(Records drawn from a dataset)
Start of Block

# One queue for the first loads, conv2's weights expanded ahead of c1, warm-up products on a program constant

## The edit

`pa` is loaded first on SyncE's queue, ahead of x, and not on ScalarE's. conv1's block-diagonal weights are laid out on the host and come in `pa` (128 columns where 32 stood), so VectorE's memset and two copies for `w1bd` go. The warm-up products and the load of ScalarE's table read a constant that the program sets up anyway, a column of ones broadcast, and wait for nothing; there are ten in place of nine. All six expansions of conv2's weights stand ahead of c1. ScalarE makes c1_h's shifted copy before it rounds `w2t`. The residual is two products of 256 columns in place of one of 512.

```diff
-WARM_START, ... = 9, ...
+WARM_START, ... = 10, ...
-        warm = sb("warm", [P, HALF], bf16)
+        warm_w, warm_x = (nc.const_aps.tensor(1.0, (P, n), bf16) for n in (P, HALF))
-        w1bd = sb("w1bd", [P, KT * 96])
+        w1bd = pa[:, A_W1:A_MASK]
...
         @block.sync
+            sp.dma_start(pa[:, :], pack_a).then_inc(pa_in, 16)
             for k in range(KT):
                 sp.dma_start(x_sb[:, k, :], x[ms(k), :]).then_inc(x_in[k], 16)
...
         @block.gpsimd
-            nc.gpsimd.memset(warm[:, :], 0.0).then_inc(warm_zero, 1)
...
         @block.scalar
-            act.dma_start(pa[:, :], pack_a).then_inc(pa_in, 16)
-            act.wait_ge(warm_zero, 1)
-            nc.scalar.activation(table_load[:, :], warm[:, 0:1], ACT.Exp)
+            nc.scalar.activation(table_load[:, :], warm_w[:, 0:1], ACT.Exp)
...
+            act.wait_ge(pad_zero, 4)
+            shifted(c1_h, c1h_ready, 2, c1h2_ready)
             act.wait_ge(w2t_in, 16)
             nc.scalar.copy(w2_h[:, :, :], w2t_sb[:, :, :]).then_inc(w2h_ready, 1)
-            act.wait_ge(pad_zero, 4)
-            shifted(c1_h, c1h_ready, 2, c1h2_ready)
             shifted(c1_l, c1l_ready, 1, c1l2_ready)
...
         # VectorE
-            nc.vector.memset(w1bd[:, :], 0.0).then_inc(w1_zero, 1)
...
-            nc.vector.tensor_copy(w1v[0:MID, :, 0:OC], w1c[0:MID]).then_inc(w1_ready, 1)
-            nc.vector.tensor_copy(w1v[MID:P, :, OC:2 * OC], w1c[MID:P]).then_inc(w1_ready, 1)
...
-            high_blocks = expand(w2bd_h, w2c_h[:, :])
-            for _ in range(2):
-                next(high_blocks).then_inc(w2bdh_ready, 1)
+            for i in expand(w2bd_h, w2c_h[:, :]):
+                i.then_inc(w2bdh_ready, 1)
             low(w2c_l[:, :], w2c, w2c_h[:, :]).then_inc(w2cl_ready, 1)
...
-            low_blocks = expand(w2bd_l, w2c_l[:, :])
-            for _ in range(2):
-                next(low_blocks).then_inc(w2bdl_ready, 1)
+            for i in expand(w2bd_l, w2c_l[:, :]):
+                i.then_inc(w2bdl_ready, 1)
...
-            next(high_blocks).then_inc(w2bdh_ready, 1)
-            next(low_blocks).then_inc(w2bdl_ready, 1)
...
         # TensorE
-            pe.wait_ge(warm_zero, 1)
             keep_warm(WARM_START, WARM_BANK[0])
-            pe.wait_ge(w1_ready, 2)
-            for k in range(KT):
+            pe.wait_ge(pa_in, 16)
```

End of Block

Which lines of the data above contain the string "next"? Copy each of them.

§ **TASK ANSWER**
-                next(high_blocks).then_inc(w2bdh_ready, 1)
-                next(low_blocks).then_inc(w2bdl_ready, 1)
-            next(high_blocks).then_inc(w2bdh_ready, 1)
-            next(low_blocks).then_inc(w2bdl_ready, 1)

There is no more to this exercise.